4. Мои молитвы

Пока я рос в семье, и дома родители и в синагоговой школе меня учили общаться с Богом молитвами установленных форм. Мне такой путь был непонятен. Я спрашивал у своих родителей, почему с Богом надо разговаривать не так, как со своим отцом, почему с Ним надо общаться формой установленных молитв. А как Ему выразить свои мысли, свою любовь, свои просьбы, которые чувствует мой разум и которые слова молитвы не могут передать, там нет таких просьб, которые все равно, очень-очень  хочет выразить мой разум? Такие мои рассуждения пугали моих родителей и моего учителя религии. Мои рассуждения были  очень болезненны и для родителей и для моего учителя, их разум не был приучен к таким свободным умозаключениям. Они не знали, как приучить меня к порядку, только  одергивали строго: «Мы живем по закону Моисея. Он наш пророк и общался с Иагве и получил от него учения и нам оставил установки, как можно общаться с Иагве, а как  нельзя. Поэтому и молимся так, как нас учат святые писания, только в них есть истина. Ты не мудрее Моисея, чтобы нарушать оставленные им заповеди. Бог покарает каждого, кто попытается сравниться с Ним. Потому и ты делай так, как делали наши прародители и как делаем мы».

Но меня такие объяснения не убеждали. Я не мог понять, почему  нельзя с Богом говорить с любовью, так, как нравится говорить с самым любимым другом, с самым любимым и самым близким отцом и матерью. Я так стремился к настоящему и живому общению, что внутри меня закипало от такого понятия Бога, какого мне предлагают писания и родители – обращаться к Богу Израиля, Иагве только установленной формой. Из-за этого дома я поднимал бунт, что это несправедливо. Бог желает нашей откровенности, а не одних и тех же ежедневно повторяемых слов. Я спрашивал у своего отца Иосифа: «Отец, разве был бы ты доволен, если все твои дети тебе ежедневно повторяли бы одни и те же слова. Как бы ты мог нас лучше узнать, и как мы могли бы тебя крепче полюбить, когда все наше общение ограничивалось бы всегда теми же словами. И от всех одинаковыми словами. И не только в нашей семье, но и во всех наших, еврейских, семьях, все дети разговаривали бы со своими родителями совершенно одними и теми же и одинаковыми словами. Как бы вы узнали о наших желаниях. Как бы вы узнали чего мы уже достигли, а к чему нам и не надо стремиться?»

Однако ни отец, ни мать мне ничего не могли объяснить. Они лишь раздражались и повелевали мне не забивать им головы подобными святотатствами. И другим такие вещи не рассказывать, а иначе не миную большой беды.

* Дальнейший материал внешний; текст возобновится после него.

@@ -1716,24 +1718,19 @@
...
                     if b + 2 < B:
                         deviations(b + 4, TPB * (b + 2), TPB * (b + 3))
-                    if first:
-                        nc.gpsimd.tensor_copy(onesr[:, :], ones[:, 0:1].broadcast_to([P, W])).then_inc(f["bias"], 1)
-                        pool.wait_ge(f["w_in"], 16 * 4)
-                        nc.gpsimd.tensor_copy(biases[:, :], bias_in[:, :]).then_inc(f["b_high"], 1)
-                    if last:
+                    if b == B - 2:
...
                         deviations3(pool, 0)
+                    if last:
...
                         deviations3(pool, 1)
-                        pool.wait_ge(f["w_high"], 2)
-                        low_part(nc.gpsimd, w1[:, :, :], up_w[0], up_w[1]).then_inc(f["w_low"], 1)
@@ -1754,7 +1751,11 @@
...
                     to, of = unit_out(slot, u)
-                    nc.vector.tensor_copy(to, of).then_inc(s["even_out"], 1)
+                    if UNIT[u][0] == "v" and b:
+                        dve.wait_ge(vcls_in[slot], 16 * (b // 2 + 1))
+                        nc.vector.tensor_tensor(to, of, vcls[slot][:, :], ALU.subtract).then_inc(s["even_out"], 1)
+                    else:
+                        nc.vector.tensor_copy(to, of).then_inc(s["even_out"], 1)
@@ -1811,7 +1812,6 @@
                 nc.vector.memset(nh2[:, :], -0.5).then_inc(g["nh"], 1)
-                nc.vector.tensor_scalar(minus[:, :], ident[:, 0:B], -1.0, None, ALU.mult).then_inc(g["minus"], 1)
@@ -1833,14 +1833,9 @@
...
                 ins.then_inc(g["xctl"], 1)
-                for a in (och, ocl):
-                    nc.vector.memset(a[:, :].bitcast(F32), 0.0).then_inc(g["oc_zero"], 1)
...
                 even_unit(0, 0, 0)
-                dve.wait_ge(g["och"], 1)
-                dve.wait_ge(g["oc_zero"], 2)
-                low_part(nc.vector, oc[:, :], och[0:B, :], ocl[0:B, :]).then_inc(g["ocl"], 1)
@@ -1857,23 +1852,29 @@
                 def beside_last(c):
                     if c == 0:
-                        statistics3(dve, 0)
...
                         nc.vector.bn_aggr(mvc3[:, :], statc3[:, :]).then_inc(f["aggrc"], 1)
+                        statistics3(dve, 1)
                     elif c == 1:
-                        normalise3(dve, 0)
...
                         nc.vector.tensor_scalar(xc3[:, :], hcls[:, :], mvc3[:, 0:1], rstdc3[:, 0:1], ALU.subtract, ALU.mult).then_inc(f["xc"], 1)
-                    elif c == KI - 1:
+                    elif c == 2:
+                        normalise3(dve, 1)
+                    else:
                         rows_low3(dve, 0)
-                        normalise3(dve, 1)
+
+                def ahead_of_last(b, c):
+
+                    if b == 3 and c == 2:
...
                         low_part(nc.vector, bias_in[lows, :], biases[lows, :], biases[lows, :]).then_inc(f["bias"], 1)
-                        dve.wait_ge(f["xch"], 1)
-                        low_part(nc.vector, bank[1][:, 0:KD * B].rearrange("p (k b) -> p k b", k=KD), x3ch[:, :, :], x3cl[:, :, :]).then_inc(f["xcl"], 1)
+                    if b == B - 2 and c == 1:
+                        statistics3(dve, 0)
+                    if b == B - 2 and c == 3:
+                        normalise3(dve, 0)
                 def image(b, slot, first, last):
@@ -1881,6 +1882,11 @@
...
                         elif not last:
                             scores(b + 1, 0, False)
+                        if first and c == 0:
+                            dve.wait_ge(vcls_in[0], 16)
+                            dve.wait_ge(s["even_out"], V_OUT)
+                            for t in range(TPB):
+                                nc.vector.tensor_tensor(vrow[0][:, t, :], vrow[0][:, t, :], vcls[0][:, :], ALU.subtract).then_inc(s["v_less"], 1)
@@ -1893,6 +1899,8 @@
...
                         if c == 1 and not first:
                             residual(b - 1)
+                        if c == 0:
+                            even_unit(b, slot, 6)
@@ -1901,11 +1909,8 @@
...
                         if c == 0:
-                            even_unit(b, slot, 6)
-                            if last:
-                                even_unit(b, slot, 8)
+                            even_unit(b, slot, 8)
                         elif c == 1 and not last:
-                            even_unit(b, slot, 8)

Но как же будучи ребенком так просто послушаешься родителей. Тем более, что родители не могут дать никакого вразумительного ответа ни на один мой вопрос, на который я и сам не находил ответа. Лишь внутри себя ощущал, что должно быть иначе. Из-за этого даже такие дела я обсуждал со своими друзьями. А в синагоговой школе спрашивал у учителя. Но никто и никогда не смогли мне ответить. Они ощущали мою искренность, ощущали, что их одинаковые ответы, которые слышал и дома от родителей, меня не убеждают. И их это иногда сильно раздражало, что я все чего-то ищу, все не удовлетворяюсь услышанным от них. Я никак не вмещался в предлагаемые мне рамки так называемых святых писаний. И мне ничего другого не осталось, как  эти самые вопросы: «Почему обязан с Богом общаться только формой установленных молитв? Почему Иагве карает за грехи, если Бог милосерден и любящий Отец Израиля? Почему люди вынуждены столь страдать и болеть? Почему так много зла? Почему мы не одинаковы? Почему не все умны и добры? Почему Бог позволяет убивать других?» и множество других вопросов оставить про себя.

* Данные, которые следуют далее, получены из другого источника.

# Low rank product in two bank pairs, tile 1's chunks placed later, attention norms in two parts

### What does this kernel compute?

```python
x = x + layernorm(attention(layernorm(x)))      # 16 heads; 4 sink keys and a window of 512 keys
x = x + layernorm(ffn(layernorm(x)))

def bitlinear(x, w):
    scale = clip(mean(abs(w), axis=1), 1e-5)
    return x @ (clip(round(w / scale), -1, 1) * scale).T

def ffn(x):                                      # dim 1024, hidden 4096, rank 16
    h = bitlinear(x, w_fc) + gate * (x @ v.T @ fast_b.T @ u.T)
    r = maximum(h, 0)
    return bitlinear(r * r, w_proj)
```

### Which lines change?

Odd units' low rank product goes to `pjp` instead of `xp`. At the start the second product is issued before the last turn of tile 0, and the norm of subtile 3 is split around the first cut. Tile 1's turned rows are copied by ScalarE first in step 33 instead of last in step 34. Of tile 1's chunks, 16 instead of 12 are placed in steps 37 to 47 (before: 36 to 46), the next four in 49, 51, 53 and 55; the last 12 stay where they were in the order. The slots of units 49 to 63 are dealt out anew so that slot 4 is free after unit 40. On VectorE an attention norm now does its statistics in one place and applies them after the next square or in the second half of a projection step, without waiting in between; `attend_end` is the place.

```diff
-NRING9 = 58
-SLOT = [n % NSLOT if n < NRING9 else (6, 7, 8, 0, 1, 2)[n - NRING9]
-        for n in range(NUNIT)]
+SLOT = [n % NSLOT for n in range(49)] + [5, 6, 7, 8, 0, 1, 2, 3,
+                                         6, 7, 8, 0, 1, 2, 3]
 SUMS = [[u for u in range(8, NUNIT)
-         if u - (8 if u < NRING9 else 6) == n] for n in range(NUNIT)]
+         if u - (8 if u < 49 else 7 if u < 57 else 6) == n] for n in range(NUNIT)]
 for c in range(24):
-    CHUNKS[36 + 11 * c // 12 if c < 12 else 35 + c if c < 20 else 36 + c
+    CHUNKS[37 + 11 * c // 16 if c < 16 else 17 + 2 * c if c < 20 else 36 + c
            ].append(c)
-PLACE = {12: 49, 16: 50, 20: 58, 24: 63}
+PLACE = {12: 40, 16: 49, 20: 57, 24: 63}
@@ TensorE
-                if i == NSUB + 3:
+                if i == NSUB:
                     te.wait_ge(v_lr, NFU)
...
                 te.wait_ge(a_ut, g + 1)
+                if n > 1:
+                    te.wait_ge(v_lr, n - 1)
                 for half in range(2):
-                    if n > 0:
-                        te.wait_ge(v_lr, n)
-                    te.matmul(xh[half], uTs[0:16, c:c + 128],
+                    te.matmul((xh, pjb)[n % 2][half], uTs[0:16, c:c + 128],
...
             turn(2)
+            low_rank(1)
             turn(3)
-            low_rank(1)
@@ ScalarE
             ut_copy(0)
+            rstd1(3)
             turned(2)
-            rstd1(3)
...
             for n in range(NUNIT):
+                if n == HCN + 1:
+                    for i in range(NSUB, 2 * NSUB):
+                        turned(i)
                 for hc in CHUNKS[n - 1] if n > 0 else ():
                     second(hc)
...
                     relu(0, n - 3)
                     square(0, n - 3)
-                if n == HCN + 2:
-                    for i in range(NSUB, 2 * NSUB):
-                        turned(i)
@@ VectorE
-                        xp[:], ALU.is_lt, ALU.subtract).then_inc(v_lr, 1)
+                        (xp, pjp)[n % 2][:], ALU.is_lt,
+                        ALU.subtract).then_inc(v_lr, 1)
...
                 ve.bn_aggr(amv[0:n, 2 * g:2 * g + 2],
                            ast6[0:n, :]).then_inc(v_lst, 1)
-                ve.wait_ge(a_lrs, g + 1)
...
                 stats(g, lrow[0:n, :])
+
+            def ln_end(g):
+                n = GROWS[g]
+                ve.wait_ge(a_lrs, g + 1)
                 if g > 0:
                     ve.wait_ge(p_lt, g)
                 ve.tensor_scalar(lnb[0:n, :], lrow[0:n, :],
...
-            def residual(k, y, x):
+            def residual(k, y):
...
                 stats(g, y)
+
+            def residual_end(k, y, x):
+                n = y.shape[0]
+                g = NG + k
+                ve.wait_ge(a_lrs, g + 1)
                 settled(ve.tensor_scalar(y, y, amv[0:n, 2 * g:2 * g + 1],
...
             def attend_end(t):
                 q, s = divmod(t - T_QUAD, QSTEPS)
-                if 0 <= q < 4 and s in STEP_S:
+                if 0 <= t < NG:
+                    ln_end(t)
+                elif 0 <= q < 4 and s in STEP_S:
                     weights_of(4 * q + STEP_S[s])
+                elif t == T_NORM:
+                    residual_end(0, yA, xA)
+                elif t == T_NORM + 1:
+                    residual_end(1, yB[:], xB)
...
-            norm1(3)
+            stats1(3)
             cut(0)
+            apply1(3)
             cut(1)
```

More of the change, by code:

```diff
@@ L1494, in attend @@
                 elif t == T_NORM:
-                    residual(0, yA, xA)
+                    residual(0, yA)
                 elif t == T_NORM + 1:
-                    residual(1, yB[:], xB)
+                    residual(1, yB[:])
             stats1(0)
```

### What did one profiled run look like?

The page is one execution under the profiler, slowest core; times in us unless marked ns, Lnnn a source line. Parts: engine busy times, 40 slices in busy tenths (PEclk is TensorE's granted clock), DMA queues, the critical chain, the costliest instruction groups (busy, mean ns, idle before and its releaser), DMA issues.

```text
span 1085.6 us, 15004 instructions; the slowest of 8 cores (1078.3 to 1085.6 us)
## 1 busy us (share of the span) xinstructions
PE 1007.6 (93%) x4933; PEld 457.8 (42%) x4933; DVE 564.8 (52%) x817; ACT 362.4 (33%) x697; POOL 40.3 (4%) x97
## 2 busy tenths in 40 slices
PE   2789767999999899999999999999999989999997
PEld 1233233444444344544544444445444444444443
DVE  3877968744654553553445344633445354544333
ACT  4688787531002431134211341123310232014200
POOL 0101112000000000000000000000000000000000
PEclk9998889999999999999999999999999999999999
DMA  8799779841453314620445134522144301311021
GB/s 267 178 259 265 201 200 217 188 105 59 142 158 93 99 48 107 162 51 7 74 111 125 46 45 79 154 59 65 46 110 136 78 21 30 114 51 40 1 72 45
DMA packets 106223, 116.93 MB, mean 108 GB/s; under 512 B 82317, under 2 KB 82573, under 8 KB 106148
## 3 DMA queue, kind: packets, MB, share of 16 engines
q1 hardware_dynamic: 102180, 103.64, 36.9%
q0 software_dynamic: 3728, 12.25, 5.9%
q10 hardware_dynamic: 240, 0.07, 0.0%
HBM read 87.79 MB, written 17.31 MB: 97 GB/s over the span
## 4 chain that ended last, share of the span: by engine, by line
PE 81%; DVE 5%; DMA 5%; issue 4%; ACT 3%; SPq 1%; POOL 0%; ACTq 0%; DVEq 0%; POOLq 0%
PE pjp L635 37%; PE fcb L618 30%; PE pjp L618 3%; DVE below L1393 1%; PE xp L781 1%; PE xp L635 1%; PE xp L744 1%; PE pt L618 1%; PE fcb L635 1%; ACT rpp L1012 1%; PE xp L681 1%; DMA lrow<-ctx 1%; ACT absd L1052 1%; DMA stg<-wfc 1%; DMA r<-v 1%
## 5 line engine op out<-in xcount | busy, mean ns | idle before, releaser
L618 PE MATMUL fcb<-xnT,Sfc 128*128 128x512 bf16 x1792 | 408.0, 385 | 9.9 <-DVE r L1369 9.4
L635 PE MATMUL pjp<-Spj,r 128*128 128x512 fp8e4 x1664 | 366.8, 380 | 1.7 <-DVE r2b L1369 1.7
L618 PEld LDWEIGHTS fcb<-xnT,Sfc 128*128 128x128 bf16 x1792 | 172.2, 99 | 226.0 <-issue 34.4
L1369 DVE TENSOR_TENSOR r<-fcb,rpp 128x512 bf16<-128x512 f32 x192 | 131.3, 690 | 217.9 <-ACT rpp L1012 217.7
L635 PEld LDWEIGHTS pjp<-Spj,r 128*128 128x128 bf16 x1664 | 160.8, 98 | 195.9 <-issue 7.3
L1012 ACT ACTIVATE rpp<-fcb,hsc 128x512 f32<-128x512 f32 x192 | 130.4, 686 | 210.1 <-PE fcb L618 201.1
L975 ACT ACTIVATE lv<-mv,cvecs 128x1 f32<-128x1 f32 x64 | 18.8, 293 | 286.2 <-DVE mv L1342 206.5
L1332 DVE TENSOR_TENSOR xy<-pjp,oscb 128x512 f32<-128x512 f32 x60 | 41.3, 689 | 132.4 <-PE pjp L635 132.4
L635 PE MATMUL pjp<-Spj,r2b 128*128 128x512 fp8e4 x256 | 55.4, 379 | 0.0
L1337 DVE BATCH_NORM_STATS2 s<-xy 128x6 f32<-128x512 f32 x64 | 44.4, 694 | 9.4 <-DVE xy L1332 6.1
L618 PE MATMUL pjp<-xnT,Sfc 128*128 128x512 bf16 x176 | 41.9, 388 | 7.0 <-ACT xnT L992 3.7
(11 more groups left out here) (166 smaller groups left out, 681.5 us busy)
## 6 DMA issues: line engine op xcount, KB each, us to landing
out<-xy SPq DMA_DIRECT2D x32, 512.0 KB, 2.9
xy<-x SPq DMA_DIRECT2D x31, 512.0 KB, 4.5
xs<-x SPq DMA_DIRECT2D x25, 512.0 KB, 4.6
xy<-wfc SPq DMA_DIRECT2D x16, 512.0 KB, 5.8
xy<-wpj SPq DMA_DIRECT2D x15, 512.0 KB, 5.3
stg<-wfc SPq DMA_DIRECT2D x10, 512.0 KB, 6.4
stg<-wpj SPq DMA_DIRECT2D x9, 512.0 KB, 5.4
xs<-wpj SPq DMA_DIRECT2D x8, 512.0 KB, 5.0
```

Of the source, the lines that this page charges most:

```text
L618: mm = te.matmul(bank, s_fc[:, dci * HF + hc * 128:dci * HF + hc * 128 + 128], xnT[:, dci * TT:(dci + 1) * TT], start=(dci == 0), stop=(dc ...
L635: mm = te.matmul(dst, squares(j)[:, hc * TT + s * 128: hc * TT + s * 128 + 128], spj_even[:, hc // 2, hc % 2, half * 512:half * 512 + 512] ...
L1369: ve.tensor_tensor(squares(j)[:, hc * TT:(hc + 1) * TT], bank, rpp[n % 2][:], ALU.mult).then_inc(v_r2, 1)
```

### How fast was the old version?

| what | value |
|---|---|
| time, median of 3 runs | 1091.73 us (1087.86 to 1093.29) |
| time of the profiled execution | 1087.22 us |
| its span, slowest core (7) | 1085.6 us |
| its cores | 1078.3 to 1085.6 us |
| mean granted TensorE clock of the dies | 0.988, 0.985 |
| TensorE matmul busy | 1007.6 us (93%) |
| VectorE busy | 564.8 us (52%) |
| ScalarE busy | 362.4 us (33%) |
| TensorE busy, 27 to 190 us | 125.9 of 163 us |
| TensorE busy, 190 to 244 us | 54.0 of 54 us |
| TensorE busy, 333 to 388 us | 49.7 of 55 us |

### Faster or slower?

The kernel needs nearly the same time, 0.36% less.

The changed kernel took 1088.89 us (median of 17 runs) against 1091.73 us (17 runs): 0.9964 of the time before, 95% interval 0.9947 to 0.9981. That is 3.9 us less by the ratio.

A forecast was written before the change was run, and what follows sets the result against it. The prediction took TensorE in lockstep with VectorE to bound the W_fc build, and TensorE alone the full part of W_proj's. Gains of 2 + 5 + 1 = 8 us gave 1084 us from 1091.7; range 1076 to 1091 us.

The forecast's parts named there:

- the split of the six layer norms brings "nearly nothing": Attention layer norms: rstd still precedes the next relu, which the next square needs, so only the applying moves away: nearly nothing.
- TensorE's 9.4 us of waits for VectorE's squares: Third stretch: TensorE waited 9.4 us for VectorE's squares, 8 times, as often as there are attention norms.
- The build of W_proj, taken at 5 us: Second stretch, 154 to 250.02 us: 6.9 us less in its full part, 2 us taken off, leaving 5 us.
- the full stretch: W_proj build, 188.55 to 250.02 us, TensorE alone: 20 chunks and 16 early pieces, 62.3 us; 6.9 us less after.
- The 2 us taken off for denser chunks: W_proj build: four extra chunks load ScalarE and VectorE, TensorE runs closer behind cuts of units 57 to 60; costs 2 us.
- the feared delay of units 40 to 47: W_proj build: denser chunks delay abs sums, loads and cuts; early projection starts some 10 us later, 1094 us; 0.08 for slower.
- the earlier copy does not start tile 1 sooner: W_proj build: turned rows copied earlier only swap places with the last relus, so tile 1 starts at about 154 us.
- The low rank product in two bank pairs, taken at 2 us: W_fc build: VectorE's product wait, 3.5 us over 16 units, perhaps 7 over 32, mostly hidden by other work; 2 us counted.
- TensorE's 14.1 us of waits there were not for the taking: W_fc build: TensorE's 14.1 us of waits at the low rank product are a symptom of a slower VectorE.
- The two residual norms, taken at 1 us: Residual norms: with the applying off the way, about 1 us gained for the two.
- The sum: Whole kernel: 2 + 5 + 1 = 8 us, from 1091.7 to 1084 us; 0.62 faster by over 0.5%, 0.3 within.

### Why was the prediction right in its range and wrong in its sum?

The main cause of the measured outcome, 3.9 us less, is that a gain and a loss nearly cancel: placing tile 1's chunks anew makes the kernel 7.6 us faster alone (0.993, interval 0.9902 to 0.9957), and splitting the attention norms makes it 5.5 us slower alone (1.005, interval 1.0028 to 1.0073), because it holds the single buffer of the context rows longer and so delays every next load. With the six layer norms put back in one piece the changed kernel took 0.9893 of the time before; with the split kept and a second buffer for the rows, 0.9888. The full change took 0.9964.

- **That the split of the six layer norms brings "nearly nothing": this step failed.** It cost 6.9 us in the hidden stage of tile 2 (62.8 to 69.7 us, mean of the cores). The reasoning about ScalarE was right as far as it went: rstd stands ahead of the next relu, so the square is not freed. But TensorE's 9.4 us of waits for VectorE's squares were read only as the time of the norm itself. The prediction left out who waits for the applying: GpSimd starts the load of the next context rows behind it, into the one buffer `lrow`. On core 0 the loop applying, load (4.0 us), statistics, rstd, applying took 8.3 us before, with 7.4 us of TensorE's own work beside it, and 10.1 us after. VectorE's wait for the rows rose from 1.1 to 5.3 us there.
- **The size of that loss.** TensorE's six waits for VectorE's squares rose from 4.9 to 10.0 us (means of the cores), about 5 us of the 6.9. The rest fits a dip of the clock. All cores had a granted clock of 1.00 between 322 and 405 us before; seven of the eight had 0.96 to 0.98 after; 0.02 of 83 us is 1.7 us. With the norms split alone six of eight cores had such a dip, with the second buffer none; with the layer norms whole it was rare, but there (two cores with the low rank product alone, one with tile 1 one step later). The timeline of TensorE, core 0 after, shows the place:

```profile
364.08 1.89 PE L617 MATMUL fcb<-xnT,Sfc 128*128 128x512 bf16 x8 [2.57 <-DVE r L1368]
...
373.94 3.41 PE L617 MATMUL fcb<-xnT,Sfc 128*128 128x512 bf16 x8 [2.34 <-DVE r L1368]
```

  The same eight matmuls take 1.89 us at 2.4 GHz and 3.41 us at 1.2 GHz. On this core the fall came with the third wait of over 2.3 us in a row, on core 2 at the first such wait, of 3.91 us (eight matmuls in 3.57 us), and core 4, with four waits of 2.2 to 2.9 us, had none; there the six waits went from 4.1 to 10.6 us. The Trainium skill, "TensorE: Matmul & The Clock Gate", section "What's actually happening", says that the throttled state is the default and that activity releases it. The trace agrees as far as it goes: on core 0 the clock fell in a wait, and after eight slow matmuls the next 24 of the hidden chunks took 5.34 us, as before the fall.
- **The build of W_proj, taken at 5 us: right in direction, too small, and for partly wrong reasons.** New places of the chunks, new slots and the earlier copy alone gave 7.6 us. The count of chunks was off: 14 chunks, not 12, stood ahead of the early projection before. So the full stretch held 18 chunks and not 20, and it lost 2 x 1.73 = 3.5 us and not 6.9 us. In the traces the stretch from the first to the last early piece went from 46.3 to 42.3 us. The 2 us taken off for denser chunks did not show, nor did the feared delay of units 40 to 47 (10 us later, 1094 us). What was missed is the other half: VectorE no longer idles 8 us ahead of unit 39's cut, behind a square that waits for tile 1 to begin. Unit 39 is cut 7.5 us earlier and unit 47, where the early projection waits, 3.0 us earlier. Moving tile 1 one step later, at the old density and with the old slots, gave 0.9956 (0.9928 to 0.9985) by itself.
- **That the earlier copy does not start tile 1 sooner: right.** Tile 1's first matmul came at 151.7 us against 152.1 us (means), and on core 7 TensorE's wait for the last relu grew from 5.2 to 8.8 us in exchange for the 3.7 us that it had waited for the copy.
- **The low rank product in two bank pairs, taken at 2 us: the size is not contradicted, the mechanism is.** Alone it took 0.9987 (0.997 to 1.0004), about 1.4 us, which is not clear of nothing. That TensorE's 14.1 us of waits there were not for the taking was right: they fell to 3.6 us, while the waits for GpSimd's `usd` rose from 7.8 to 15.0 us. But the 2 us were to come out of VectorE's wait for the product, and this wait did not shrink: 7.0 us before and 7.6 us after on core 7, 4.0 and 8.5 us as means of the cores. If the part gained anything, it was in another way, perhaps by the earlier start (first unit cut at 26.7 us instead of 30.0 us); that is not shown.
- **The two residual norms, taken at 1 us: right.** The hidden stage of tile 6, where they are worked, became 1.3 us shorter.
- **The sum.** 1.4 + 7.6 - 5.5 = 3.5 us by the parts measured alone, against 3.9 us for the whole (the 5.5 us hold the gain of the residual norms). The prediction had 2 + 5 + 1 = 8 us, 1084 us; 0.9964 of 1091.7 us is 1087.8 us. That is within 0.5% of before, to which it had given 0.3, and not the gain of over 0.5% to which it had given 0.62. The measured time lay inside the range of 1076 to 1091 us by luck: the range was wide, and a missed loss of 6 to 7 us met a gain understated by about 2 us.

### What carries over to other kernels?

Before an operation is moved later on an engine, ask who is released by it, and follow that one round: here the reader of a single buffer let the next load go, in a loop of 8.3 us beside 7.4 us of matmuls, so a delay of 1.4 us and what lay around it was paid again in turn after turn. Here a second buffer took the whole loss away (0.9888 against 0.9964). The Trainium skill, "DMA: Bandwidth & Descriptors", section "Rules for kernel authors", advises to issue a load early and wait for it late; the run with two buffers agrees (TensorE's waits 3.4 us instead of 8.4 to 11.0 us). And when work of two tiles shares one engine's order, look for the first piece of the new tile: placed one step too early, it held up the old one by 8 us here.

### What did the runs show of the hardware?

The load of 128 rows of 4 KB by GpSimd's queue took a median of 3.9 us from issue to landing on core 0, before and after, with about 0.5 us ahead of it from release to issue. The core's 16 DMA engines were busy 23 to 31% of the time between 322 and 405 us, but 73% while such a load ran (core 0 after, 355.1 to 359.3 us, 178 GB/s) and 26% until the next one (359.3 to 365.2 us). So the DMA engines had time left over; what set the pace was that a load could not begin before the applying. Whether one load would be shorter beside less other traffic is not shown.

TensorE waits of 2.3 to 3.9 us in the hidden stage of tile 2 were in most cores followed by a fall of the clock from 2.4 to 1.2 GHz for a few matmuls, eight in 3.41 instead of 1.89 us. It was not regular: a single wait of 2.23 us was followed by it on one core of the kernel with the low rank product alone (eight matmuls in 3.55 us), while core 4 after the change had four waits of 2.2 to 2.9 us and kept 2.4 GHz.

Так как мое искреннее желание спрашивать многих раздражало, то заметил, что люди раздражаются не только из-за незнания ответа. Когда вопрос сбивает их с привычных рамок, тогда они теряют опору под ногами и пугаются, будто бы я сказал что-то плохое. И со страху невольно они начинают защищаться нападая на меня сами. Это свойственно всем людям низкого духовного уровня – испуг, страх, автоматически диктует защитную реакцию, которая всегда переходит в наступление против вызвавшего эту реакцию лица. И вместо обдумывания самого вопроса, сразу нападают: «Что за вздор говоришь? С ума сошёл?»